Que disent les données actuelles concernant le risque de cancer du sein ?
Les analyses ultérieures, y compris celles de la cohorte E3N, ont précisé que :
- Le THM combiné est associé à une augmentation modeste du risque de cancer du sein, dépendant de la durée d’utilisation.
- Ce risque est plus faible ou absent avec l’œstrogène seul chez les femmes ayant subi une hystérectomie.
- Le surrisque observé est faible en valeur absolue et diminue après l’arrêt du traitement.
Certaines études indiquent que le type de progestatif utilisé pourrait également influencer le niveau de risque.
Et concernant le risque d’AVC et de thrombose veineuse ?

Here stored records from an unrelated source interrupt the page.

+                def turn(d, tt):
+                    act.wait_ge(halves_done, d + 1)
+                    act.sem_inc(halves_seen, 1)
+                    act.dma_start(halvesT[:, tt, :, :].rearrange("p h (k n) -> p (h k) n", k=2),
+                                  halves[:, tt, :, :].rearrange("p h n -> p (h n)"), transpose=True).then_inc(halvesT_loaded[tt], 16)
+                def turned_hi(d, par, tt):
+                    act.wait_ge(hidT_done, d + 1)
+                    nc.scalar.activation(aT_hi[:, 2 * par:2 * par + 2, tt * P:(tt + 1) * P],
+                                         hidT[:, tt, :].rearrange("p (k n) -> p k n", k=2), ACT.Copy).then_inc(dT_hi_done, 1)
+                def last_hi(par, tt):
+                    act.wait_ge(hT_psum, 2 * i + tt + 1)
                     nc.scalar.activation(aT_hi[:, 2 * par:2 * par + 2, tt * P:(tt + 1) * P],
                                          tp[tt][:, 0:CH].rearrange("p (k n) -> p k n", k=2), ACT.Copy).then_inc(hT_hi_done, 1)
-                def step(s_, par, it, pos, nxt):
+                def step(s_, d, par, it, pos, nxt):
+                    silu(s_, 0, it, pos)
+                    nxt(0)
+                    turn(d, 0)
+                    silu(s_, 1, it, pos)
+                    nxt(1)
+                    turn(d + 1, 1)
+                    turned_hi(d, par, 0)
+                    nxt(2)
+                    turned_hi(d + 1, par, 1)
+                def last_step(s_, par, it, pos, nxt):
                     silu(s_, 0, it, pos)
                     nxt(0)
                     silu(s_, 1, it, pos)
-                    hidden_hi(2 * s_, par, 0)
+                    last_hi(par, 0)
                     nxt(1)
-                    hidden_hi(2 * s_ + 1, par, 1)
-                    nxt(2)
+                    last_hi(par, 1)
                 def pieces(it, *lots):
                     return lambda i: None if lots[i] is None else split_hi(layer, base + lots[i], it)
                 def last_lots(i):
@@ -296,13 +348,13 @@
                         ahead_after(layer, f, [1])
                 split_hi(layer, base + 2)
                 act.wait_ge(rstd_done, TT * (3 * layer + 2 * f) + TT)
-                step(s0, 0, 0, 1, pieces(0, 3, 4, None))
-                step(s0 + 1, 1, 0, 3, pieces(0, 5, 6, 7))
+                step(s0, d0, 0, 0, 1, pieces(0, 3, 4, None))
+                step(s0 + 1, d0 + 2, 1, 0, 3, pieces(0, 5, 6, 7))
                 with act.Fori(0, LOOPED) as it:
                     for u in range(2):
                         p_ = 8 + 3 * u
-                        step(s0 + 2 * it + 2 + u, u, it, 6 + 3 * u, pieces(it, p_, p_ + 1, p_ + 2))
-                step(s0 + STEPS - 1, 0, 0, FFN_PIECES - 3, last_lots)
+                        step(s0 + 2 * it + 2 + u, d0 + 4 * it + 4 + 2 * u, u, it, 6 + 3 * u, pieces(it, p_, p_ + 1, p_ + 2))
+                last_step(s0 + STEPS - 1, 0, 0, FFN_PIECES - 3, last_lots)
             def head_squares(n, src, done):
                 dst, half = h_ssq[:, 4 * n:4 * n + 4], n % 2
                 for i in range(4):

Le risque d’accident vasculaire cérébral et de thrombose veineuse dépend principalement de l’âge au début du traitement et des facteurs de risque individuels. Les données suggèrent que la voie orale est associée à un risque plus élevé de thrombose veineuse, tandis que la voie transdermique présente un profil de risque plus favorable.
Dans quelles conditions le rapport bénéfice/risque est-il favorable ?
Une revue récente de la littérature scientifique conclut que le THM demeure le traitement le plus efficace pour soulager les symptômes de la ménopause. Le rapport bénéfice/risque est généralement favorable lorsqu’il est initié dans les premières années suivant la ménopause.
Quelles sont les contre-indications ?
Malgré ses bénéfices, le THM présente des contre-indications strictes, notamment :
- Antécédents de cancer du sein ou d’autres cancers hormono-dépendants.
- Antécédents de maladie cardiovasculaire.
- Certaines maladies du foie.
- Saignements génitaux inexpliqués.
- Antécédents de méningiome.
En bref, que faut-il retenir ?
Le THM reste la solution la plus efficace pour soulager les bouffées de chaleur et prévenir l’ostéoporose. Cependant, il ne convient pas à toutes les femmes, et une évaluation médicale est essentielle pour déterminer son utilisation.
Sources : Inserm, Haute Autorité de santé (HAS).